This paper describes the indigenous system of camel pastoralism used in Ceeldheer District of Central Somalia. It reviews camel ownership, herd structure, foraging, watering, breeding, and milking, and the role of camelmen in general. It is based on a field study conducted by the author in 1986 and 1987.
Ceeldheer, the southern-most district in Galguduud Region, Central Somalia, is located along the Indian Ocean. Its area of about 9000 sq km contains three physiognomic regions which form the major camel habitat. The first (region), Xarar, is a Transitional zone of grass - shrubland adjacent to an extensive grass plain. It is level to gently undulating, extending along the coast. The second (region), Carroguduud or Central Ridge, occupies the centre of the District. It has gentle slopes forming gullies in the eastern slopes which carry seasonal streams through the transitional zone and disappear in the grassland plain, never reaching the coast. The Central Ridge is closed to foraging of livestock during wet seasons (period of most intensive vegetative growth) because of incidence of a riibi - a biting fly which is also a disease vector for animals. The third (region), Buur or West, is an inland plateau. It has level to gently undulating slopes with stabilised, sometimes large, sand hills.

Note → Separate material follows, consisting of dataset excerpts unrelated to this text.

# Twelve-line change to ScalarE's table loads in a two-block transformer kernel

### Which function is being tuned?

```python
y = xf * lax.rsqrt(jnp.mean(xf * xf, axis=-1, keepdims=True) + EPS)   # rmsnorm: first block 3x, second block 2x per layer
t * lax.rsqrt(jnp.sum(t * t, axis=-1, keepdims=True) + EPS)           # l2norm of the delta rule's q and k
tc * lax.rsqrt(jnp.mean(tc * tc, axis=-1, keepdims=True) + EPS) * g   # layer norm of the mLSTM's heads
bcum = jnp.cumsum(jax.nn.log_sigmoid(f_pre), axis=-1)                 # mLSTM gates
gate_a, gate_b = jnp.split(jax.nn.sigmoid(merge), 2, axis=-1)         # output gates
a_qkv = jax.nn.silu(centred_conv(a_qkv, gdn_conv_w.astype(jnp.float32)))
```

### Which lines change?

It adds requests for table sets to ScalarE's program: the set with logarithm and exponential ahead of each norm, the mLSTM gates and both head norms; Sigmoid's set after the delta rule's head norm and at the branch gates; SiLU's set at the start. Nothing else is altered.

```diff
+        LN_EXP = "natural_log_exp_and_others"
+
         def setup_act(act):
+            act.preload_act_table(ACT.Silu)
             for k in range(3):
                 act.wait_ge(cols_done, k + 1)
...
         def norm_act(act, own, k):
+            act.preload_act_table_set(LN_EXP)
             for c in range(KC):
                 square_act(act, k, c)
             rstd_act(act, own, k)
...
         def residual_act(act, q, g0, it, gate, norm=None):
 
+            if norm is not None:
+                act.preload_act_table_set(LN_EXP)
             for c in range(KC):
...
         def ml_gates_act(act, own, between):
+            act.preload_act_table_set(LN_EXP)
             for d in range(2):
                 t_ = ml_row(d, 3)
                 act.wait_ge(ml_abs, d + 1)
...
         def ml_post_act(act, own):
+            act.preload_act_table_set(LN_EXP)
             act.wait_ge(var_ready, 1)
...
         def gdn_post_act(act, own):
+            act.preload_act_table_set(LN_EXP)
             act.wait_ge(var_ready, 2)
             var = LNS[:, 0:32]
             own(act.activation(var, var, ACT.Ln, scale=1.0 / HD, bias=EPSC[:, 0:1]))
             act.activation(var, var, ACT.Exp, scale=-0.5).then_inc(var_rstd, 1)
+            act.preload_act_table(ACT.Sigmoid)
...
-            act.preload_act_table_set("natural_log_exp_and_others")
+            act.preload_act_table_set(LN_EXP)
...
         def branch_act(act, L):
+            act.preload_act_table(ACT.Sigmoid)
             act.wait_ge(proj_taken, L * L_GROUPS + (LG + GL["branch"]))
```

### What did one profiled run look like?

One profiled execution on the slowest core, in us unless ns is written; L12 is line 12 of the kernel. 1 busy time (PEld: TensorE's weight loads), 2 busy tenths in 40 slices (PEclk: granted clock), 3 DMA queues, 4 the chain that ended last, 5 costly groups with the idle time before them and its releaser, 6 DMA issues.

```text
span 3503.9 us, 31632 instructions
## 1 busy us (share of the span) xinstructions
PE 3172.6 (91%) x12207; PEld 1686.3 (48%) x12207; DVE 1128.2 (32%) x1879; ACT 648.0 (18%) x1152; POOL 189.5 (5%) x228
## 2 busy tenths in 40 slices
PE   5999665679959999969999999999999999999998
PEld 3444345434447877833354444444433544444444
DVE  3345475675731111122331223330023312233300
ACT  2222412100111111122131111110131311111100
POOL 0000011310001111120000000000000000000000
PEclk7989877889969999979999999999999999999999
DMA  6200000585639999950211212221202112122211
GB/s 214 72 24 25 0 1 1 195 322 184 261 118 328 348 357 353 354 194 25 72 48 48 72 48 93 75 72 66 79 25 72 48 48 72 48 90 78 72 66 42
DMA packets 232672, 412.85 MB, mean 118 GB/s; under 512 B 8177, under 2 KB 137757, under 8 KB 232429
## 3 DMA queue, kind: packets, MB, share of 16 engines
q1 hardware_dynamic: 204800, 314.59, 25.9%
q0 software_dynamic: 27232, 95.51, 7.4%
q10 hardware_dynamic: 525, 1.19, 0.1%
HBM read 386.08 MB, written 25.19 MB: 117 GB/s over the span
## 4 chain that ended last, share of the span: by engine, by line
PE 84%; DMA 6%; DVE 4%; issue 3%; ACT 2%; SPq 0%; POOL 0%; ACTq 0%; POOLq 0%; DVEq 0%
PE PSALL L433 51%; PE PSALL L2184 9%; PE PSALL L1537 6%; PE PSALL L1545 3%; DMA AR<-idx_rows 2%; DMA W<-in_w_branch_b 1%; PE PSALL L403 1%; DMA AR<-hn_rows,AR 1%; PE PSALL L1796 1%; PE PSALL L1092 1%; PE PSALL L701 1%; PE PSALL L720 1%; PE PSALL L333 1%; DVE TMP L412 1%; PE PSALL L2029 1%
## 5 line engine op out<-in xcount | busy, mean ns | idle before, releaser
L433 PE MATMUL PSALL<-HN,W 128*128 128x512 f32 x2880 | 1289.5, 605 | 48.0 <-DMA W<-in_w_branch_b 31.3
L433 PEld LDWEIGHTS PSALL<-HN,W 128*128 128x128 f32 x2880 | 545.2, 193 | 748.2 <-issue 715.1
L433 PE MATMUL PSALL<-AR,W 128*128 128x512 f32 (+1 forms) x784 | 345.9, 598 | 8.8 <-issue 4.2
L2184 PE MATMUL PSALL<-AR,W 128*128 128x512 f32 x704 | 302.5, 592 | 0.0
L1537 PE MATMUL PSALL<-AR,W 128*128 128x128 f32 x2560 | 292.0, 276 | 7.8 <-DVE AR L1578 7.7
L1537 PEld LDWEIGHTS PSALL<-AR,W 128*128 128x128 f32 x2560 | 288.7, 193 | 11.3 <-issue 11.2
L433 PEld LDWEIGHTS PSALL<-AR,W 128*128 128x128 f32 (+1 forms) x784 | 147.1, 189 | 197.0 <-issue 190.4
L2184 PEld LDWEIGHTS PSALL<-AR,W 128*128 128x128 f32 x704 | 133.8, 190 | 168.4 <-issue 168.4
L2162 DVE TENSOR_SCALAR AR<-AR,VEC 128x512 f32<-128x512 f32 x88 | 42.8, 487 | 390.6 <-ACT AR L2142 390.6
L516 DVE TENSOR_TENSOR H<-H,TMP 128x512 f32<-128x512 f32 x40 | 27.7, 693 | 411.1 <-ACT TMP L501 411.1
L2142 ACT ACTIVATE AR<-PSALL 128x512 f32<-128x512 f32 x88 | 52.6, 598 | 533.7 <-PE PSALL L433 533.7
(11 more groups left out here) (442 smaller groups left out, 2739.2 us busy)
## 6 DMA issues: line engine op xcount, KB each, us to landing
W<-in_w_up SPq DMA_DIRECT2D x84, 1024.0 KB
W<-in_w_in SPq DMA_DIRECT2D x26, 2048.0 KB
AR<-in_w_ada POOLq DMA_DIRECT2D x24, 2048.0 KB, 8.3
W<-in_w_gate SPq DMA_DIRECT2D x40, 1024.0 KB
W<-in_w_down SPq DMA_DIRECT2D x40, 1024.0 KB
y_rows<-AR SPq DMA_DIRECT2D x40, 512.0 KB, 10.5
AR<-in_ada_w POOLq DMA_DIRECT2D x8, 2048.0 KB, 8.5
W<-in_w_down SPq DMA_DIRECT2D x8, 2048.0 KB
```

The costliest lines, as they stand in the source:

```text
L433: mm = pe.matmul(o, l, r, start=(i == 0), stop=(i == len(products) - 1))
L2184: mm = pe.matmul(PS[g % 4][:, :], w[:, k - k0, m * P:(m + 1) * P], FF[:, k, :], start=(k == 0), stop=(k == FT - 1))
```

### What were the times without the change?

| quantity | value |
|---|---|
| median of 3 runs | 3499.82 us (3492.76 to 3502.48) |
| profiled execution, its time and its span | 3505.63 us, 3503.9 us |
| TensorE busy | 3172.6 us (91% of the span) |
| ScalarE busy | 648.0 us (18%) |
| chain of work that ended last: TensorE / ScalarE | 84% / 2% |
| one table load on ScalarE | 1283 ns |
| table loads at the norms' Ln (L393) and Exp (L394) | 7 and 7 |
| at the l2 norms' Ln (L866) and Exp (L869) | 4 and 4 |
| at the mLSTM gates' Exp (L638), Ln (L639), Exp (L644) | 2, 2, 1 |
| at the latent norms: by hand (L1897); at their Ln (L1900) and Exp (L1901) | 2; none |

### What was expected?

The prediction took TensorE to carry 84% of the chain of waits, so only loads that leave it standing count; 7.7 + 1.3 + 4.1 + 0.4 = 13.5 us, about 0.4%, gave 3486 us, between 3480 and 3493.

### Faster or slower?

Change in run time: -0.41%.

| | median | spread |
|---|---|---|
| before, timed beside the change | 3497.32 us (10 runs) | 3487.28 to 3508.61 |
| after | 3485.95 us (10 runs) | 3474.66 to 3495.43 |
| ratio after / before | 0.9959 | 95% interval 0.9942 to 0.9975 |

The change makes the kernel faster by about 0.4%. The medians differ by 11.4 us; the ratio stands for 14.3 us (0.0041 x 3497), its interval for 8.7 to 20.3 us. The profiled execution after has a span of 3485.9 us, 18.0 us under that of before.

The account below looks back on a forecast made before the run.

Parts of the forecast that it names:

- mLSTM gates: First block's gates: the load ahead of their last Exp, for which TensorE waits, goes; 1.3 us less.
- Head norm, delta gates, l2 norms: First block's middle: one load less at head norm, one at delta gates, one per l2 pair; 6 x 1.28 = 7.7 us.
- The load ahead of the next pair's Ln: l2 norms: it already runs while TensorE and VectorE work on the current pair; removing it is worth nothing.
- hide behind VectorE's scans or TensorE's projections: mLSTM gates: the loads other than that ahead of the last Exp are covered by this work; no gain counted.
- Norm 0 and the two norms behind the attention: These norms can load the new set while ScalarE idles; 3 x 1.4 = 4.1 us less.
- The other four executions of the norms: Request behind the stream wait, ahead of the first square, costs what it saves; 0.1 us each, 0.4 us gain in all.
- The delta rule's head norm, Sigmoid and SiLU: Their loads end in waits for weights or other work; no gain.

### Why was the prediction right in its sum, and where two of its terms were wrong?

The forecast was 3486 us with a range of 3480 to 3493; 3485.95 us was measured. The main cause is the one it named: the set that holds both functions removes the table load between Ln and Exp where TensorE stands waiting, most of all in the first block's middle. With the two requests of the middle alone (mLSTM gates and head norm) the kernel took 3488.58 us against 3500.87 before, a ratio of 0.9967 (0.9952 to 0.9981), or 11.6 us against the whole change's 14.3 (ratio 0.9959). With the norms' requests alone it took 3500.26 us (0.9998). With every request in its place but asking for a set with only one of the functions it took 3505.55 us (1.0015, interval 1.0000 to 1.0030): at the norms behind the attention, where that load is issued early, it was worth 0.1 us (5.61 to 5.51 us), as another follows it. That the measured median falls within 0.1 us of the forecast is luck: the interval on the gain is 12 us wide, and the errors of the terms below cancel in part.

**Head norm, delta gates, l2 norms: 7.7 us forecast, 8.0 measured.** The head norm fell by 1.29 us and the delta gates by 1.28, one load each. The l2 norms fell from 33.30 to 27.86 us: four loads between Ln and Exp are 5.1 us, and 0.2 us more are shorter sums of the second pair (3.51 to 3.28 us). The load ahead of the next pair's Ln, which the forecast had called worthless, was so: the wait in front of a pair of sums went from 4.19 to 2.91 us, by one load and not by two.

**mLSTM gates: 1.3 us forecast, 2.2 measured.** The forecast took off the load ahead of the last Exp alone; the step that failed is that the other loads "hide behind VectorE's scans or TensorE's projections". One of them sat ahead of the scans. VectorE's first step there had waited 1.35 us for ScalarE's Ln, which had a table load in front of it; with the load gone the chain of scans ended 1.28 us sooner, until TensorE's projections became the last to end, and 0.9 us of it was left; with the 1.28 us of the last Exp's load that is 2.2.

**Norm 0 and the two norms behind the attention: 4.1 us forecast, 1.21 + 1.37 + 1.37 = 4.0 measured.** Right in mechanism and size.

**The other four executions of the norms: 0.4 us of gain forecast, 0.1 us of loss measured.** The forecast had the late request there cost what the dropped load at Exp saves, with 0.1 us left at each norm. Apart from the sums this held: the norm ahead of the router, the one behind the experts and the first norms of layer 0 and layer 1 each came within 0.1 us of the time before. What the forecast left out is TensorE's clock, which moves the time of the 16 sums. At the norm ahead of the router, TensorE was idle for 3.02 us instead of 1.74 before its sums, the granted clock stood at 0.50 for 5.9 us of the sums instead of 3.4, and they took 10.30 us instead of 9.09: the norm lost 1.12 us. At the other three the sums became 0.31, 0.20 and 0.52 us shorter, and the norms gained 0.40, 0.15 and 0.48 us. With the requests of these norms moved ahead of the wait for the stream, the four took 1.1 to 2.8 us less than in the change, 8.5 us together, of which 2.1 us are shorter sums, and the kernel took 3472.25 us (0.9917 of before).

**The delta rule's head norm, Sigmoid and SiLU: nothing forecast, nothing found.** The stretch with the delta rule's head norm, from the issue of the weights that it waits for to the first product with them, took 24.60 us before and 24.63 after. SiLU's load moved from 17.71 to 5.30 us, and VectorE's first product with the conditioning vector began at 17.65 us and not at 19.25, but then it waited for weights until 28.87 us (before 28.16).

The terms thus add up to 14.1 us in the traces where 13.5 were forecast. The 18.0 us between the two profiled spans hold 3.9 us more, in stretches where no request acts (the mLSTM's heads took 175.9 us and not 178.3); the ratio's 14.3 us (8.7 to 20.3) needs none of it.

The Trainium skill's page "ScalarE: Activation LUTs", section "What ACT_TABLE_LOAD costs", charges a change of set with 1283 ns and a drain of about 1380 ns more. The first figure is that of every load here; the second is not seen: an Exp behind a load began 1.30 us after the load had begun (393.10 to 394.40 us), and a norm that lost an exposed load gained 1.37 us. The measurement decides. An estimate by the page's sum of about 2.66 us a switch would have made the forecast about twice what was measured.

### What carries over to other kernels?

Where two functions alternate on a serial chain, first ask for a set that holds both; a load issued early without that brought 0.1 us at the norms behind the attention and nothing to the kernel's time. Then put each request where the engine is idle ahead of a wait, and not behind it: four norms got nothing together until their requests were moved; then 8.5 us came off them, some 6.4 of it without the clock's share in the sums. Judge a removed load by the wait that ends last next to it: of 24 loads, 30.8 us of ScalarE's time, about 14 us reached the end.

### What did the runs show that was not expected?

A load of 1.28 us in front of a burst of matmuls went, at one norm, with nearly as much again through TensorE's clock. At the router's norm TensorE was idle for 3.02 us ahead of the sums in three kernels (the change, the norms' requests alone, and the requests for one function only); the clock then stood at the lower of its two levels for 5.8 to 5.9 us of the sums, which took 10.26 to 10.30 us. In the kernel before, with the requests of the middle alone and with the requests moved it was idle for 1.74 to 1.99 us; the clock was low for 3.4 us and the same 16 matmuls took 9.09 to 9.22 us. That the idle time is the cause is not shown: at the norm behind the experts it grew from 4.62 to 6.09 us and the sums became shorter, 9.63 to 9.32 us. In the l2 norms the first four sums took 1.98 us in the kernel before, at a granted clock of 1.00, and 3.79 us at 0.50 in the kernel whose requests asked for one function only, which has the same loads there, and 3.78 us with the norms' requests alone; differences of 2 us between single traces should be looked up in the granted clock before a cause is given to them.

Traditional livestock production systems in Somalia involve camels as a source of food, prestige and security against environmental disasters. Many livestock production planners and researchers, especially foreign experts, have overlooked the usefulness of camels for the Somali pastoralists and their importance in the national economy. This paper discusses camel pastoralism, ownership, herd structure, foraging, watering, breeding, milking and the role of camelmen in Ceeldheer District of Central Somalia. It aims to provide an in depth understanding of the entire camel production system for livestock developers and policymakers.